The things I want to do, the things I imagine…
They aren’t pretty. They aren’t sane or healthy, and, until this morning, I was beginning to think that my soul was a broken, twisted thing. Whether the surgery was to blame, or I was always a monster hiding behind a handsome face, I didn’t know. I only knew that I was fu
ll of hate and misery and there was no room for anything else. I felt no gratitude to the doctor who saved my life against all odds; I felt no affection for my parents. I haven’t even been happy to be alive, because what good is life without something to live for, something other than this emptiness that has threatened to swallow me whole?
But now, looking at this woman, this girl—she can’t be much older than I am, even if she is a mother—I feel something. There is a softening inside me, a bruised place on my heart that makes my ribs ache and my throat tight. A wave of longing sweeps through me, making me shake with the force of how much I want.
I want to love someone. I need to love someone. I need to love someone the way I loved…

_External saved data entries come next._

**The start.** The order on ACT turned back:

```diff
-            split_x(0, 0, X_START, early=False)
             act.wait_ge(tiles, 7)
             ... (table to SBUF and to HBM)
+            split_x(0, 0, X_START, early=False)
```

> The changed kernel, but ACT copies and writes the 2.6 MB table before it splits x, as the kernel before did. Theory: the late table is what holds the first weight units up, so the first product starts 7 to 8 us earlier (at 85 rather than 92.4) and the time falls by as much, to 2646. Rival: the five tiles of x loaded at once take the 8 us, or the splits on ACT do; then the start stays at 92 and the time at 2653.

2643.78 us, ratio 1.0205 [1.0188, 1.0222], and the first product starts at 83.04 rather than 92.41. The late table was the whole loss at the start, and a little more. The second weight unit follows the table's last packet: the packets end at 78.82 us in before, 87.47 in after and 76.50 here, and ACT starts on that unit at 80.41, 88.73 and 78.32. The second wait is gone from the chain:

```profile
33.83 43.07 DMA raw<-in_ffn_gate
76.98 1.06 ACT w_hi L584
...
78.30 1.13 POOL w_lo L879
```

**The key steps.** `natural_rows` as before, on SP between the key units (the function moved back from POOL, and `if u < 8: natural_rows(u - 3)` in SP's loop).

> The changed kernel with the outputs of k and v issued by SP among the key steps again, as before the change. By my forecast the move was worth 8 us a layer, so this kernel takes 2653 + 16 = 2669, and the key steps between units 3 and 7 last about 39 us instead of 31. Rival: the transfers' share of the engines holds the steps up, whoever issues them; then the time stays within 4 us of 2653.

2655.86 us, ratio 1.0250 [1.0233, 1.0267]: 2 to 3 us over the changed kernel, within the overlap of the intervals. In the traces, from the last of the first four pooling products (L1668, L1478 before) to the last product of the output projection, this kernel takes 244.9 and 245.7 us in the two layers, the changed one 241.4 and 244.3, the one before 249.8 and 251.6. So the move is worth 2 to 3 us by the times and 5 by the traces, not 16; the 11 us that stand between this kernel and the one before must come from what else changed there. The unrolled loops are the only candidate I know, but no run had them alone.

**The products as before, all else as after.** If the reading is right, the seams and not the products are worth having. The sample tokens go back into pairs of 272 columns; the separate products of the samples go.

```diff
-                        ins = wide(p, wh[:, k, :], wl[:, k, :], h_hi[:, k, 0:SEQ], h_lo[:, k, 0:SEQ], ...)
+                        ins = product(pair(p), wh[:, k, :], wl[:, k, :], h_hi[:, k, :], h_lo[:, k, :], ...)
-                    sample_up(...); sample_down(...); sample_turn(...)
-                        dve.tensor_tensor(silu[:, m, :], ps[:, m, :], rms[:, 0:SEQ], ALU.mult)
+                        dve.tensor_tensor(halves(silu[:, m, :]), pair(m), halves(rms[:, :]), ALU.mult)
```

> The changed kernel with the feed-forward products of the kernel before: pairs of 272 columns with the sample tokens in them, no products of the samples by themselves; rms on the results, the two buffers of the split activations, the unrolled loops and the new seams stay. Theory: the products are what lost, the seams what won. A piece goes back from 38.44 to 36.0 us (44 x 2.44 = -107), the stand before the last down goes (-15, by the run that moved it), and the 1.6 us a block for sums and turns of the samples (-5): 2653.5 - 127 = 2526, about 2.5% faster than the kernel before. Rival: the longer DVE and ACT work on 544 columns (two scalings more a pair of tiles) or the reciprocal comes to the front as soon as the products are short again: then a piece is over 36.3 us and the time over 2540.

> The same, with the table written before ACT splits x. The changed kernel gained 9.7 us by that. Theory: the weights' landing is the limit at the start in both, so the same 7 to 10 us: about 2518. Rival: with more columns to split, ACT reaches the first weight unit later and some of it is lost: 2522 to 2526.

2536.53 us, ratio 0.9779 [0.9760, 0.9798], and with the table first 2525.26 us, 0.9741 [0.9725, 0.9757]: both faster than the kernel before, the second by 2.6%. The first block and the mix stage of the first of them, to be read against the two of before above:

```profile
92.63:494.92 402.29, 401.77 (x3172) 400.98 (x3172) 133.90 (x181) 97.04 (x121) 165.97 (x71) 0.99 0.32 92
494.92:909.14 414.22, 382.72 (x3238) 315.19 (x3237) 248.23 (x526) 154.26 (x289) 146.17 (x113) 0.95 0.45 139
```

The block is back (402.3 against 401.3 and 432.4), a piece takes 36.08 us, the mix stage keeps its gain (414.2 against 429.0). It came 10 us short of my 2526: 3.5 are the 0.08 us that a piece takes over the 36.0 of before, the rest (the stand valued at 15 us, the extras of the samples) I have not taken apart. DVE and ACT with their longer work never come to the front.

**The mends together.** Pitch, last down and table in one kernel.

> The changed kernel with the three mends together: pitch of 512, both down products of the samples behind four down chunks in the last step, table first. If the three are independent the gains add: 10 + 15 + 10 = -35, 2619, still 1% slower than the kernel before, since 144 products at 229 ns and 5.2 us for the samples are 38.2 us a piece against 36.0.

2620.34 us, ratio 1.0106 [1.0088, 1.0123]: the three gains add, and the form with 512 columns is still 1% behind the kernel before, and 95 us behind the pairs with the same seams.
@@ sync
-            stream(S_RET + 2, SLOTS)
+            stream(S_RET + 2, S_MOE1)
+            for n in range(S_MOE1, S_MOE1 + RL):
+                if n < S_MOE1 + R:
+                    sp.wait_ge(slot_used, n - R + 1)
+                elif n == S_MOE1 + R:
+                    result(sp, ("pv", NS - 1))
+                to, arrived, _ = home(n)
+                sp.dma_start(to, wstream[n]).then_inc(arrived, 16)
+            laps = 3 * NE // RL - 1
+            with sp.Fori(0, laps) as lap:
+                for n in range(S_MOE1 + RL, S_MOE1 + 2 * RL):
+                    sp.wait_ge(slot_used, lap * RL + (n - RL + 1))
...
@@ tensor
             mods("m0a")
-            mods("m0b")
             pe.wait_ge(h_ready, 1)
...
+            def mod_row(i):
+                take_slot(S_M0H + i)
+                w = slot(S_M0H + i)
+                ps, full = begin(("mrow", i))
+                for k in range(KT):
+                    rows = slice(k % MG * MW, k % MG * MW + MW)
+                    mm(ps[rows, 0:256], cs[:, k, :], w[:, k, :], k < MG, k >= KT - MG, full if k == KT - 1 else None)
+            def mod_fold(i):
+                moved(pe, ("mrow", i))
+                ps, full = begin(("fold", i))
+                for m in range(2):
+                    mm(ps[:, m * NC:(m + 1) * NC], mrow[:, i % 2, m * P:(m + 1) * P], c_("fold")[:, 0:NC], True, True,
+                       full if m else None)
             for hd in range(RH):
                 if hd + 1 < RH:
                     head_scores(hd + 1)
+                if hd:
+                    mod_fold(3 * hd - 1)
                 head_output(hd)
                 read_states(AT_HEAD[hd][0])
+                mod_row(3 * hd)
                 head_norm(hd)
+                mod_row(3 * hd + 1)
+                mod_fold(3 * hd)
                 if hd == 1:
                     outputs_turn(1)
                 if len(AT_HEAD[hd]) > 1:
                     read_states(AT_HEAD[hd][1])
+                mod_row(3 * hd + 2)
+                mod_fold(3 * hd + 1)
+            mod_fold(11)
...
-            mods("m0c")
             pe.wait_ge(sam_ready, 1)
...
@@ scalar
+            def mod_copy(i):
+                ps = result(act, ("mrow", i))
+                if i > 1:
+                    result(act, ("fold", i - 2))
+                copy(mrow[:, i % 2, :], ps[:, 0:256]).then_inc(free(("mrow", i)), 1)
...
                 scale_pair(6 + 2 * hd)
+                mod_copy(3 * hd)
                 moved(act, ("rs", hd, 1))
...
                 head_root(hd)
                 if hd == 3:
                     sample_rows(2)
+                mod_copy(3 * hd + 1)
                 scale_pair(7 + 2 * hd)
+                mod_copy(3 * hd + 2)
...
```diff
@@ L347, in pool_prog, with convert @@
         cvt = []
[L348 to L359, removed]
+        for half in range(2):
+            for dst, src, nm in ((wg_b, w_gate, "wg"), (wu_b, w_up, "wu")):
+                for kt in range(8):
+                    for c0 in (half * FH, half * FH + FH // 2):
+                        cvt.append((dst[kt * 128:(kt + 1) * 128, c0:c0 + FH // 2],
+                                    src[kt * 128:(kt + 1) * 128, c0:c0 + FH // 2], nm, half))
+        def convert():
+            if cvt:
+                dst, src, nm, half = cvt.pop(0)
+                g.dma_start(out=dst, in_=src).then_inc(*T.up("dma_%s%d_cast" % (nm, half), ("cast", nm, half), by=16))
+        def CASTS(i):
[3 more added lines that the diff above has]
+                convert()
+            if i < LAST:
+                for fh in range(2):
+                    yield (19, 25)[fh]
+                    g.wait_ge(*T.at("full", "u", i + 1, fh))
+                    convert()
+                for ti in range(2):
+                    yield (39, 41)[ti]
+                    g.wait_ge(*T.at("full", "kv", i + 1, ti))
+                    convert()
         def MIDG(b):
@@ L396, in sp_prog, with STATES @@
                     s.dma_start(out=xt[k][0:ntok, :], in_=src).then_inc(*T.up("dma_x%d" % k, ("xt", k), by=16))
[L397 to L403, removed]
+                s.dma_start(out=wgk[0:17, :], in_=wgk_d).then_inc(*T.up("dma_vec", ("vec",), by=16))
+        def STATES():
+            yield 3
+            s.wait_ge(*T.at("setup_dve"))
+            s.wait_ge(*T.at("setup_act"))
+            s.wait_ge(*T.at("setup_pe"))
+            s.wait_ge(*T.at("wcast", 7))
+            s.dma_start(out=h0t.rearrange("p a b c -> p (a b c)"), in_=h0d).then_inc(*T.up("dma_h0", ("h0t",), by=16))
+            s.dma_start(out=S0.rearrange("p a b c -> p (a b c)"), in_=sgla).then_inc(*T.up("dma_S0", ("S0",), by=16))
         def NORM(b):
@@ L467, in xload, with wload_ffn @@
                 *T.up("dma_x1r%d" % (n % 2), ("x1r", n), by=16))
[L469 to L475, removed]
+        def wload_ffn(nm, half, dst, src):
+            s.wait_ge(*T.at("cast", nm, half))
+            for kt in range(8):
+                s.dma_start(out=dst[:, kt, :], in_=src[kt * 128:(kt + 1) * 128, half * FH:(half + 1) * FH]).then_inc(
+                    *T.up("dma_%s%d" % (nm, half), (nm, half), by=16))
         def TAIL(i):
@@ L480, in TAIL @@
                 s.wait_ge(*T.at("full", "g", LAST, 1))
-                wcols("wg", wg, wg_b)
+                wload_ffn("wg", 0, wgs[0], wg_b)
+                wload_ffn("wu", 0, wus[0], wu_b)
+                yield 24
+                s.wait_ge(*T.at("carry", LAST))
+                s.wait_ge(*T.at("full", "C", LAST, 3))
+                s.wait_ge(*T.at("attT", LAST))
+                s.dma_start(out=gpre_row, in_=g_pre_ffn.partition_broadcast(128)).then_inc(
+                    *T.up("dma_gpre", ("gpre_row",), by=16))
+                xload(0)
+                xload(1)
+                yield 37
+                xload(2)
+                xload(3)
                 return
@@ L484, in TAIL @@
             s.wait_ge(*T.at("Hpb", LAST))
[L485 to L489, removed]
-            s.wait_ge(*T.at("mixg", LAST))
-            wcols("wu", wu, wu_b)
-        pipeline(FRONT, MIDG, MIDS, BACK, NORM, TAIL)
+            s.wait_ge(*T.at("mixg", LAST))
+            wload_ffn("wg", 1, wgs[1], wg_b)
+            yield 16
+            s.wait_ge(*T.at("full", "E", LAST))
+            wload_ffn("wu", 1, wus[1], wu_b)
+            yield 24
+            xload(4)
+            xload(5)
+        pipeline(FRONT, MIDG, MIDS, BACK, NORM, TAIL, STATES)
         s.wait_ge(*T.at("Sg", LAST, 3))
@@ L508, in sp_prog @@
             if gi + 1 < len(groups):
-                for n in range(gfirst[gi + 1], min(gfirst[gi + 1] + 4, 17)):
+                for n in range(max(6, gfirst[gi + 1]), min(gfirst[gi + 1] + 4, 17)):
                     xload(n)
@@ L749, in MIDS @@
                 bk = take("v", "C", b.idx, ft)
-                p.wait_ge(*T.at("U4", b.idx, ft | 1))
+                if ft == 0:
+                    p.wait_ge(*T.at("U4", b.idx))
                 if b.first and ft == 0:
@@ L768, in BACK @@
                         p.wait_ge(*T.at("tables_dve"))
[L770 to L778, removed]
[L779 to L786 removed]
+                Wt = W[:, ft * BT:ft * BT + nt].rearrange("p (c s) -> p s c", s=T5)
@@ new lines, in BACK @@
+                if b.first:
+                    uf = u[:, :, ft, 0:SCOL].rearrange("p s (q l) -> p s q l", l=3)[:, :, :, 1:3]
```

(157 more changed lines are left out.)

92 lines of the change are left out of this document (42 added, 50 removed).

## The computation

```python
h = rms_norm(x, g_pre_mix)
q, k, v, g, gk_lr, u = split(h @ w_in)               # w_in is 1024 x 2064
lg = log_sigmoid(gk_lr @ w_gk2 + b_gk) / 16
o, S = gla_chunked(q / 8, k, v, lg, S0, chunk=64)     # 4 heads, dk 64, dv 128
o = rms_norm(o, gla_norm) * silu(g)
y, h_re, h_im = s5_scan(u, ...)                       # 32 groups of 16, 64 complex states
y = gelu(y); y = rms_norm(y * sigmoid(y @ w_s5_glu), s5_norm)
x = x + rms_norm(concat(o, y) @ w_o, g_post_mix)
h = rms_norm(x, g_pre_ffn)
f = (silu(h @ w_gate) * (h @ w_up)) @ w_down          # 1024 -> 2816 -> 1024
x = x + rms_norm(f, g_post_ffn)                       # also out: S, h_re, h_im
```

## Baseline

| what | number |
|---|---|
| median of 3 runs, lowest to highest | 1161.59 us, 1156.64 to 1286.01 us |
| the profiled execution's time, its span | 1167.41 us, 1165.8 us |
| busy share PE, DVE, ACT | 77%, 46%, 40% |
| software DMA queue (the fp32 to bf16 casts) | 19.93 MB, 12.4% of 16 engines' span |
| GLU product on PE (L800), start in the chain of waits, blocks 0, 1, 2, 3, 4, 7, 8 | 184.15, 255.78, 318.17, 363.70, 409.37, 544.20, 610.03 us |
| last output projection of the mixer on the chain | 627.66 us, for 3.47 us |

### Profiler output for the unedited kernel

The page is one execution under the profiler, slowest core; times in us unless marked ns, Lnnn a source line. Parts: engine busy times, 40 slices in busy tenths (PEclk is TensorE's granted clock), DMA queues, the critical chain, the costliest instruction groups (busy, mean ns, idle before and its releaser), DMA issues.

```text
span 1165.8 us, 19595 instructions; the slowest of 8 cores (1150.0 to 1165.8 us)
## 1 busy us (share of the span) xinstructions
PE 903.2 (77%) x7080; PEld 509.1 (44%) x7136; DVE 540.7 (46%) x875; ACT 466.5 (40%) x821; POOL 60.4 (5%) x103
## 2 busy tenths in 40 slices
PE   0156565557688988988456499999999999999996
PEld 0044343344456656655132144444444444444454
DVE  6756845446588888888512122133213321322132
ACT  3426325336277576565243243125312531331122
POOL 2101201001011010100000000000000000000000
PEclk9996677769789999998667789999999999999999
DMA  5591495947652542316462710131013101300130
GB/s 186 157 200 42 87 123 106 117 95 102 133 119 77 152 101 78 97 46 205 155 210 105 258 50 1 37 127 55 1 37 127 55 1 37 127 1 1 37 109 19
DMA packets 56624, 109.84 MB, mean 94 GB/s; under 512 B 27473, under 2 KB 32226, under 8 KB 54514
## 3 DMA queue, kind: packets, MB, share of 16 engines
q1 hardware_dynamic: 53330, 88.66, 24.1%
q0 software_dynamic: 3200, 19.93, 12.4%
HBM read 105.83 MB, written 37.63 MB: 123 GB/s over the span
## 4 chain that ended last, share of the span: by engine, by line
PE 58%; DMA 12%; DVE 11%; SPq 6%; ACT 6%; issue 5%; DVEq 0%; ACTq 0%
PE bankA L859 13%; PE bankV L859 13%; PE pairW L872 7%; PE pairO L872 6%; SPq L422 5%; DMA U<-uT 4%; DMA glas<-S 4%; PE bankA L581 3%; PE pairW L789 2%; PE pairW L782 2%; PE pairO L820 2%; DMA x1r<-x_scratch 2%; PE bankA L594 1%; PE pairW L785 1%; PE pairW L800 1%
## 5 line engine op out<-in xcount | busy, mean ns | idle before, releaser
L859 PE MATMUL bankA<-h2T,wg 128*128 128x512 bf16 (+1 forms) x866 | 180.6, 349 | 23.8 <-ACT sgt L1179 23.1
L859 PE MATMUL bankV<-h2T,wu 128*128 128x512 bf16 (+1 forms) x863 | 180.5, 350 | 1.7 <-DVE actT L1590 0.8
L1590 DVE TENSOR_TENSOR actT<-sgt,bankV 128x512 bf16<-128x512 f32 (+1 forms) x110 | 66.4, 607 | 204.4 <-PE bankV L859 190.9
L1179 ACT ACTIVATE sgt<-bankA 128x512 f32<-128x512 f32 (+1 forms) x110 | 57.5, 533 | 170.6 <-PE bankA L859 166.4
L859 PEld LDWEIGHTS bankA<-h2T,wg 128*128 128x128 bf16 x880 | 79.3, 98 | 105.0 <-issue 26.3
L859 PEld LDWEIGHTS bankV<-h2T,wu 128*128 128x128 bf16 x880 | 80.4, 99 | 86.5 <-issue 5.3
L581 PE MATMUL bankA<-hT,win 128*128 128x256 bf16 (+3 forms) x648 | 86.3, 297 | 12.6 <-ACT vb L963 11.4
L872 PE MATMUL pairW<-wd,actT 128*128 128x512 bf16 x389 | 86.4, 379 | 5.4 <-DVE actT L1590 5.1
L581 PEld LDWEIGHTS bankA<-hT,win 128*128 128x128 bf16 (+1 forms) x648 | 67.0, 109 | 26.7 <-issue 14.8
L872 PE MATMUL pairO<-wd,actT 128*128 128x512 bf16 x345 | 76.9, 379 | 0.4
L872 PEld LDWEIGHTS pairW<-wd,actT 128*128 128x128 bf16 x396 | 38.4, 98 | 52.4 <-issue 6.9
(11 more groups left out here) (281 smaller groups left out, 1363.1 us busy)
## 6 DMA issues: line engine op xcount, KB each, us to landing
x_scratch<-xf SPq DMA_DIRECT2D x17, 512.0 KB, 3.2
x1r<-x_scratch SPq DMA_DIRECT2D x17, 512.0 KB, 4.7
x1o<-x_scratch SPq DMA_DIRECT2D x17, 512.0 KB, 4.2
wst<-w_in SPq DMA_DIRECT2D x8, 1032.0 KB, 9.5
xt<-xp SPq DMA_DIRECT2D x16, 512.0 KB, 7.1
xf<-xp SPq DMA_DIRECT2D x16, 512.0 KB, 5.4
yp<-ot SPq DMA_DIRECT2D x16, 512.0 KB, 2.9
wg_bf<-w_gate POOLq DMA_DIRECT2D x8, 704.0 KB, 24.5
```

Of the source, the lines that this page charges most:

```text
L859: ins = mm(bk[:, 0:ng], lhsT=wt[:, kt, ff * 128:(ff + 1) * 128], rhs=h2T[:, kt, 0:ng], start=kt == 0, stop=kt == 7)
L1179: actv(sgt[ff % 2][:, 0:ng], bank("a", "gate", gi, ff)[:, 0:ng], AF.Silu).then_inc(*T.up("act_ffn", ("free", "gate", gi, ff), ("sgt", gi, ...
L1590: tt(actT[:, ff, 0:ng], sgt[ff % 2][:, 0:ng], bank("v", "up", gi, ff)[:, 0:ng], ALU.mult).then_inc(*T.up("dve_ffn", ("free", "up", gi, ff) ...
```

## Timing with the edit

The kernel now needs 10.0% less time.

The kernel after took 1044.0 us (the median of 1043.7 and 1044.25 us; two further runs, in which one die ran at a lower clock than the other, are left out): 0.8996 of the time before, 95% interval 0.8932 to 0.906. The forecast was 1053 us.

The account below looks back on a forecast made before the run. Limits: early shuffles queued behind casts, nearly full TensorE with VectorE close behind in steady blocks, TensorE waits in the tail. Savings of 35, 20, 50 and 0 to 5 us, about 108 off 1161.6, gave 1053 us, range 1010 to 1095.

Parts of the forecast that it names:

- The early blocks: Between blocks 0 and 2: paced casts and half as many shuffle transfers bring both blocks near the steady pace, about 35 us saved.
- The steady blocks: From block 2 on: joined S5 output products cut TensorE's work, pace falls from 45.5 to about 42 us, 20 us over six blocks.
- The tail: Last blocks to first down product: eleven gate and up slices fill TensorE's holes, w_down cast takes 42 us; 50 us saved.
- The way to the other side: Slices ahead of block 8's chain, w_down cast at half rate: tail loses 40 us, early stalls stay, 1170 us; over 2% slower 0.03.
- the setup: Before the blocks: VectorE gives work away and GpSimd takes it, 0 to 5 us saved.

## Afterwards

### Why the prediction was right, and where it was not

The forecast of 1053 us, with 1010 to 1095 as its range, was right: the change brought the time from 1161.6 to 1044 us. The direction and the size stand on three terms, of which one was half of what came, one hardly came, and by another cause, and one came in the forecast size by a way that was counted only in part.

I close my eyes, chest lurching as a ghost of a memory dances through my head. It’s a wispy, transparent memory, with graceful arms, a wicked smile, and perfect, moon-shaped toes. I see chipped nail polish and bare feet against concrete steps. I hear a throaty laugh in the darkness and feel hot breath on my lips as arms pull me down onto a lumpy bed. My head spins with the sense memories of nails digging into my shoulders, the tang of sweet, salty sweat in my mouth.
For a moment the pieces of the mystery struggle to come together, but then they’re gone. The memory slips through my fingers, turning to smoke in my hands.
By the time I open my eyes, the beautiful woman and her daughter are walking away, moving toward the security line, a redheaded woman now by their side. I watch them go with a ridiculous sense of loss, hating myself for not calling out, even if the blonde is a stranger. I should have said something. I should have told her thank you for giving me hope that I am more than a monster, that there may still be good left inside of me.
But I didn’t, and the moment is gone.